O anúncio foi feito no final de um dia de reuniões na sede do BE, em Lisboa, primeiro da comissão política e, à tarde, da mesa nacional, o órgão máximo do partido entre congressos, que votou por unanimidade o "não" ao orçamento.

"Este Orçamento do Estado falha na questão mais importante do nosso tempo. Não dá a Portugal a garantia de que teremos os técnicos e as condições suficientes para que os hospitais nos protejam. Quando tudo se pede ao Serviço Nacional de Saúde (SNS), este orçamento não tem o bom senso de o proteger. Por isso, a Mesa Nacional do Bloco de Esquerda decidiu por unanimidade votar contra a proposta do Orçamento, tal como está formulada", disse.

A coordenadora bloquista apontou ainda divergências com o Governo, apesar das conversações que duraram vários meses que permitiram "dar passos de aproximação", nas alterações das leis laborais ou ainda no dossiê do Novo Banco, "o escândalo financeiro do nosso tempo".

Catarina Martins prometeu que o Bloco vai "acompanhar com atenção" as votações na especialidade, mas deixou um aviso: "Não aceitamos um orçamento que falha à emergência social" causada pela pandemia de covid-19.

A líder bloquista recusou um orçamento que, "no concreto", diz que o país vai "continuar a ter falta de médicos", a "ter falta de resposta do SNS".

"O que num momento tempo pandémico, se já era grave, começa a ser um ataque fortíssimo à nossa democracia e ao acesso à saúde", disse.

E recusou igualmente um documento que, "dizendo que vai apoiar as vítimas da crise", mas, "nas suas regras, exclui de apoios extraordinários tanta gente que perdeu todo ou parte do rendimento com a crise e está em dificuldades".

Catarina Martins insistiu que o BE nunca traçou "linhas vermelhas" nem fez "propostas impossíveis", dado que "muitas delas o PS" defendeu no passado.

A coordenadora do Bloco lembrou que foi tentado "um acordo para evitar o abuso contratual que a Lone Star tem imposto no Novo Banco", acusando ainda o Governo de ter "preferido que o Estado pague mesmo sem ter a verificação das contas por uma auditoria credível".

"Se formos os únicos a defender os contribuintes e os depositantes contra a Lone Star, assim seja. Mas a estabilidade do sistema bancário não pode ser posta em causa por negócios ruinosos e por incursões de aventureiros financeiros. É uma questão de bom senso", afirmou.

A votação na generalidade do Orçamento é na quarta-feira, no parlamento, e, se for aprovado, segue-se um período de debate na especialidade, ao pormenor, antes da votação final global, prevista para 26 de novembro.

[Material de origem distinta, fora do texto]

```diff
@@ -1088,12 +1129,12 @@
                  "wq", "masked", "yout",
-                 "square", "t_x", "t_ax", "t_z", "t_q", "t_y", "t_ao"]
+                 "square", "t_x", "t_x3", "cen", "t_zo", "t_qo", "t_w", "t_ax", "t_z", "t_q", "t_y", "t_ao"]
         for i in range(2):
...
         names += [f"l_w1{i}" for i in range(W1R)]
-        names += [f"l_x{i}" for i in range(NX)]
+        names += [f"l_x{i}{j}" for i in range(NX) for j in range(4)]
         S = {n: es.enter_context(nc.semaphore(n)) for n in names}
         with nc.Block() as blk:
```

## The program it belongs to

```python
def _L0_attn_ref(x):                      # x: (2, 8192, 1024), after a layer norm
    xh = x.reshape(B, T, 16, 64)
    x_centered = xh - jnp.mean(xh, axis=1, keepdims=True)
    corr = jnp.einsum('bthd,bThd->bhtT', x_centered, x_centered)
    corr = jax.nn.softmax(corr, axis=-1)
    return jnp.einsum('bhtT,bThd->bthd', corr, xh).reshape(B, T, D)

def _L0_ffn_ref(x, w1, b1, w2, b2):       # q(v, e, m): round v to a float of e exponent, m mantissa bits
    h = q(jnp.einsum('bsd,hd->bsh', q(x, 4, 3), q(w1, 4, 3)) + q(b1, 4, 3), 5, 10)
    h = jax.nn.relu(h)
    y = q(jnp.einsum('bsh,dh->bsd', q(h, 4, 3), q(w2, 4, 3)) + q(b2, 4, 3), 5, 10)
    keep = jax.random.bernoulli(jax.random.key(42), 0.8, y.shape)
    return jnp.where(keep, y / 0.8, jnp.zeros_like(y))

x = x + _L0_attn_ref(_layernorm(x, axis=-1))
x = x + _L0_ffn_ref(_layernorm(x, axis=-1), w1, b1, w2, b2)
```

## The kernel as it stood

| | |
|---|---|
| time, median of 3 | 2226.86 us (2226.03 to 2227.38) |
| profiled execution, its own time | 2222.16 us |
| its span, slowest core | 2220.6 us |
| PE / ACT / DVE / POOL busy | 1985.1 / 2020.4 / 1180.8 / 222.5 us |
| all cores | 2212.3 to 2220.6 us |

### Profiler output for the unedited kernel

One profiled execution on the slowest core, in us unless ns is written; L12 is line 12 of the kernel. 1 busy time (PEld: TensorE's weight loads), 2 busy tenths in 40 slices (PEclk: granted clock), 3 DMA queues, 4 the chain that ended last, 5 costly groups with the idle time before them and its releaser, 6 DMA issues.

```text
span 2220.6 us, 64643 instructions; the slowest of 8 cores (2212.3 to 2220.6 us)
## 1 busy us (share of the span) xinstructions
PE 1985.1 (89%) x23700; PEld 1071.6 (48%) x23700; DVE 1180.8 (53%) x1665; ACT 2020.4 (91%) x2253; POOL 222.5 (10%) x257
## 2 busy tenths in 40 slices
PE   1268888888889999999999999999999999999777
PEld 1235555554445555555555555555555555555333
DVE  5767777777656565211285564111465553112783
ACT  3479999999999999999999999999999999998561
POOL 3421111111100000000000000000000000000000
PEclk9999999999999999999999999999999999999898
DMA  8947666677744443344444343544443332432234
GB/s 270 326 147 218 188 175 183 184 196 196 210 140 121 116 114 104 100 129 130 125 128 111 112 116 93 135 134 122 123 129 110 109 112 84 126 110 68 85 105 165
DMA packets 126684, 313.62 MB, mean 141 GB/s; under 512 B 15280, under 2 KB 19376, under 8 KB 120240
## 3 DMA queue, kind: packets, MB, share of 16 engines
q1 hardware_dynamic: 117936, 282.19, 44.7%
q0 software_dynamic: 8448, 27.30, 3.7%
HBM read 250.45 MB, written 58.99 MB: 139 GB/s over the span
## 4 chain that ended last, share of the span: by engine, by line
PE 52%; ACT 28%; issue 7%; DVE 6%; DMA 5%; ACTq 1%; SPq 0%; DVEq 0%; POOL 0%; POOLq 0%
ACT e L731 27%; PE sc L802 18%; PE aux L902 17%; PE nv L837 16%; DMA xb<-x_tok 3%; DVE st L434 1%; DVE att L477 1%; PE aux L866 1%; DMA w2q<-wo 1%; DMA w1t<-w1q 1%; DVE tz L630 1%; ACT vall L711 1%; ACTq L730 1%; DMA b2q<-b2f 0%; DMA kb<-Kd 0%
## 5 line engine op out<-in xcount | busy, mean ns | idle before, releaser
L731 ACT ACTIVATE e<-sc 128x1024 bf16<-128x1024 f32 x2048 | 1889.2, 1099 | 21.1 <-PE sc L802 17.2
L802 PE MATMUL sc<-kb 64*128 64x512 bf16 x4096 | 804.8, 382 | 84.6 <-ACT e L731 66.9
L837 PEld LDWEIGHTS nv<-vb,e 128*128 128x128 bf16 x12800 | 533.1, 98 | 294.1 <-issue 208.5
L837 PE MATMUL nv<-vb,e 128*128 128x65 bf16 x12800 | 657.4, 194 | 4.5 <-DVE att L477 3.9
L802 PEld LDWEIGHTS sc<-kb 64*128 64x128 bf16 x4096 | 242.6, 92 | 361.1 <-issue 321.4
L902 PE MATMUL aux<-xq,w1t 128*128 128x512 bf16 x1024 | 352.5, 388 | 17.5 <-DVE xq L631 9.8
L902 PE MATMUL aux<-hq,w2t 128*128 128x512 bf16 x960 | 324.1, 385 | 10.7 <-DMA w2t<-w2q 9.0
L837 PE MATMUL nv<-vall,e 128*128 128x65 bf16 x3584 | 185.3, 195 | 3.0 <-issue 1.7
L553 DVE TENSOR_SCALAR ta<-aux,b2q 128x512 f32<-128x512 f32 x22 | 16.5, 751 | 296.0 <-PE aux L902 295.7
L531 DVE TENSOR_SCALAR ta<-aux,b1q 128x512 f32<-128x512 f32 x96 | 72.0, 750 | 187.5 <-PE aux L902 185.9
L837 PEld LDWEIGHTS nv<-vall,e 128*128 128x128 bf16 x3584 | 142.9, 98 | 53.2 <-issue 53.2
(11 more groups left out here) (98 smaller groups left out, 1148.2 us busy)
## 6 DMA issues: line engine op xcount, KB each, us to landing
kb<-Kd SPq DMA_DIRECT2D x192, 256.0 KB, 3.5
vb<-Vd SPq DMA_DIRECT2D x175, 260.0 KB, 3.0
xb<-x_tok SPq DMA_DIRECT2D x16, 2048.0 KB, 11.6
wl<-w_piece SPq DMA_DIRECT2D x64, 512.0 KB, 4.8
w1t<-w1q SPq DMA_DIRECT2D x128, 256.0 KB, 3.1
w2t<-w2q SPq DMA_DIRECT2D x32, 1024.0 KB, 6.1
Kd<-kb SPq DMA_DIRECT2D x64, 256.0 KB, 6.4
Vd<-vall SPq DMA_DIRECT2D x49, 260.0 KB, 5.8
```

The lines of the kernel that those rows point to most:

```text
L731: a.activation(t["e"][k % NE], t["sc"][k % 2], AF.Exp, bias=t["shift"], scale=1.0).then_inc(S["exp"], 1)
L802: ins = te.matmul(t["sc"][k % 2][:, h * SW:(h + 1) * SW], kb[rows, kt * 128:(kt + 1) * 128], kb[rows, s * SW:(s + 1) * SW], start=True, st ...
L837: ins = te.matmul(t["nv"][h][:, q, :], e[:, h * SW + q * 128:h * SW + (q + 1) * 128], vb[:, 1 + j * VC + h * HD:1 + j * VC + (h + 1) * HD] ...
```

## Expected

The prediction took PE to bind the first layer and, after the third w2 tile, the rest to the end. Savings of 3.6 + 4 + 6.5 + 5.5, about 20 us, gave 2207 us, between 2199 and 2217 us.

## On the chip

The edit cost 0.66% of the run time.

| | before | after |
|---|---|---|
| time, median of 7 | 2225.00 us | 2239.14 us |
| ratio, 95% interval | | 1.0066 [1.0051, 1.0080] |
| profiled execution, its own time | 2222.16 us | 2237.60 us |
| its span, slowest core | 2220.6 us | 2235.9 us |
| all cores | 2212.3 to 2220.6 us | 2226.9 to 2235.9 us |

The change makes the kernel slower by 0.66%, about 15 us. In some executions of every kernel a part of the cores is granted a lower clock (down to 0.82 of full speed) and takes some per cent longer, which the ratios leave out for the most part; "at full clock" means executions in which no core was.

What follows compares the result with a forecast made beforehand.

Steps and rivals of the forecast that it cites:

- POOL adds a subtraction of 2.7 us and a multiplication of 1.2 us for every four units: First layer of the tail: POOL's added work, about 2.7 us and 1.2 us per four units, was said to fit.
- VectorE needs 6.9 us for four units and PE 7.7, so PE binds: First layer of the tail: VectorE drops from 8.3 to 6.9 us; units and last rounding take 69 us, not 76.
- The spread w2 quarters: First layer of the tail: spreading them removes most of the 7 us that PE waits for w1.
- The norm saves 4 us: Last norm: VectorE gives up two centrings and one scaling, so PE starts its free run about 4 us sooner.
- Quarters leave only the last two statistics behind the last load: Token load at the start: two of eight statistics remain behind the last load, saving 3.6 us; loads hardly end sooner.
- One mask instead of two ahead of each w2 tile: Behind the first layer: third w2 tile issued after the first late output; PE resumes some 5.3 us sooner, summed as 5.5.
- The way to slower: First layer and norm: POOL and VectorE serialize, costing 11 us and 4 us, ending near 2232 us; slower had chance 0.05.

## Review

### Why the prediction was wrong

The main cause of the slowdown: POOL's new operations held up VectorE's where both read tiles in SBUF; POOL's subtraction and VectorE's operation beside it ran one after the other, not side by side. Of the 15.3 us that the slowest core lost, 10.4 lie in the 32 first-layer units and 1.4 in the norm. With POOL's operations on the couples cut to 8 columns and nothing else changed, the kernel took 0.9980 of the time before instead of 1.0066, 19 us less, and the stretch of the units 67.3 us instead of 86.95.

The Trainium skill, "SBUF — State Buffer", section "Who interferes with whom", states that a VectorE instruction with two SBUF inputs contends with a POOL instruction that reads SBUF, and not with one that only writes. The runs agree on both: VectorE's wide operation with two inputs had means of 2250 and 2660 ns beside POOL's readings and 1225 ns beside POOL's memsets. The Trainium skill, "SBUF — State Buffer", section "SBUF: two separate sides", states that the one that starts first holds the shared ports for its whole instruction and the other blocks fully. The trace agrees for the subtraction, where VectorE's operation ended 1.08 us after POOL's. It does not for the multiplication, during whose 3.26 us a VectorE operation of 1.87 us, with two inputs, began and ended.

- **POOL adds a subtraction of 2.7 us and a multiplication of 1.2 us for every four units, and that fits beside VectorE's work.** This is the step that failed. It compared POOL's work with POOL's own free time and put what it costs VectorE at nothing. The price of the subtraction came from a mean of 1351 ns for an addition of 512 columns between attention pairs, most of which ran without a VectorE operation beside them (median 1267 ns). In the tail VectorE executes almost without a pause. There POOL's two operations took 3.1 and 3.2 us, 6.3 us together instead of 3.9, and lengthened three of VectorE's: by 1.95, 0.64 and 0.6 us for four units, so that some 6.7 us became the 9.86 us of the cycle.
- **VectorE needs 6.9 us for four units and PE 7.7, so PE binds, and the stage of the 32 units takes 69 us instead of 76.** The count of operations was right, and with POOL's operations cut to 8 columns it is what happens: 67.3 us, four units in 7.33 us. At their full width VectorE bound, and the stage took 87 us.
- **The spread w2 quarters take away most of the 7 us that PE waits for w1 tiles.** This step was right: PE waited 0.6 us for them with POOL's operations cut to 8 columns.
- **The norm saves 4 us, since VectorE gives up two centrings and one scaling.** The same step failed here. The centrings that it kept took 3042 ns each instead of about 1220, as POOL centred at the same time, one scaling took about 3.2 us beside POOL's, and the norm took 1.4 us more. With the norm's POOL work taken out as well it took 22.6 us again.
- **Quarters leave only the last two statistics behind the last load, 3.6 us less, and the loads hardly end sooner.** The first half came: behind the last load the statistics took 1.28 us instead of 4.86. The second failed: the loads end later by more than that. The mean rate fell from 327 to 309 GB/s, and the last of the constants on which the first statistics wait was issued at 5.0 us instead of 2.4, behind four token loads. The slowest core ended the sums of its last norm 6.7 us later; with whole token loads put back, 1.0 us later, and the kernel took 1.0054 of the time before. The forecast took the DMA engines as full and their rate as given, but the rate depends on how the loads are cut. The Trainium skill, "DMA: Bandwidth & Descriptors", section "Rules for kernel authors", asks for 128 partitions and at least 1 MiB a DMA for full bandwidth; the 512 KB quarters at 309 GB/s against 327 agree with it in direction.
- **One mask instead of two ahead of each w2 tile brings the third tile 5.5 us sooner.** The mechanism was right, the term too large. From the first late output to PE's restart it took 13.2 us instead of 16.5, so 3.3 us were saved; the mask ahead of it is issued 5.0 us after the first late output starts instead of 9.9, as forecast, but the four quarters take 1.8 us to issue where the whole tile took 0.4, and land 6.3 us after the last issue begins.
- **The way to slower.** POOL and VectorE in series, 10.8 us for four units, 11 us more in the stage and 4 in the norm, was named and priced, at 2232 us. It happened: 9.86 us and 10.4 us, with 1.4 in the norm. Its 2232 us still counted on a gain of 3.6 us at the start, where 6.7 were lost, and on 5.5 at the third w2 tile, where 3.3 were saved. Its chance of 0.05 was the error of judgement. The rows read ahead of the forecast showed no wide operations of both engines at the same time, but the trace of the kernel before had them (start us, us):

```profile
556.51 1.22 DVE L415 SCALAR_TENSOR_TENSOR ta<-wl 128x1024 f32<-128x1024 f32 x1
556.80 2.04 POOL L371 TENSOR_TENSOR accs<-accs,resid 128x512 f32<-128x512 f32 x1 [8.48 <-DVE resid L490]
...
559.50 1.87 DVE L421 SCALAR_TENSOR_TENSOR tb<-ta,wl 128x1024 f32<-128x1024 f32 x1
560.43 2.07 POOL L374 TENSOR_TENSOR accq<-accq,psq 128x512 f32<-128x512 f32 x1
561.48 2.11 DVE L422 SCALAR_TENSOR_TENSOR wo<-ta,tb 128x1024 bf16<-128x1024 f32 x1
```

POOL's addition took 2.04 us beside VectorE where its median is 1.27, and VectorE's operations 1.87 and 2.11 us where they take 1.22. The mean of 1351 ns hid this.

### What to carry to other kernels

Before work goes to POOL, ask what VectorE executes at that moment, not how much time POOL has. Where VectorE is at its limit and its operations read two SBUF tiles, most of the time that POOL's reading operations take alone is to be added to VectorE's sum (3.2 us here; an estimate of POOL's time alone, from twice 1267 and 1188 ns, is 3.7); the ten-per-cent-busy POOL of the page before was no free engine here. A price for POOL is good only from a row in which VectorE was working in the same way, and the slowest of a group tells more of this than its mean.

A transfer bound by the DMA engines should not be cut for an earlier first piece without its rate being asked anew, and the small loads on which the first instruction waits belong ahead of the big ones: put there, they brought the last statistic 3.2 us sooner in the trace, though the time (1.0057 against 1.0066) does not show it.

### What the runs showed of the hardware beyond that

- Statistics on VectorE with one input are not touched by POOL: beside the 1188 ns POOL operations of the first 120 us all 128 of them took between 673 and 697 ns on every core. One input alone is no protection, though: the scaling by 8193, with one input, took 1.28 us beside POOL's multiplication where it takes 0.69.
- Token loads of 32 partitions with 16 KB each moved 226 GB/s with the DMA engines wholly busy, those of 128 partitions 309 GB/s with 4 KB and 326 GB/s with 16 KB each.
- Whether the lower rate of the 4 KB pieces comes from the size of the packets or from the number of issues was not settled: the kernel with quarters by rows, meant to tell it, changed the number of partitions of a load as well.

O Governo do PS negociou com os partidos de esquerda - BE, PCPPEV e o partido Pessoas-Animais Natureza (PAN), mas não há ainda garantias públicas de que venha a ser aprovado.

PCP foi o primeiro a anunciar a sua abstenção, na sexta-feira. Hoje, o PAN revelou que vai abster-se e o Bloco anunciou o voto contra, juntando-se ao PSDCDS e Chega e Iniciativa Liberal.

Joacine Katar Moreira (ex-Livre) também anunciou hoje que não vai inviabilizar o orçamento. Os Verdes só revelam o sentido de voto na terça-feira.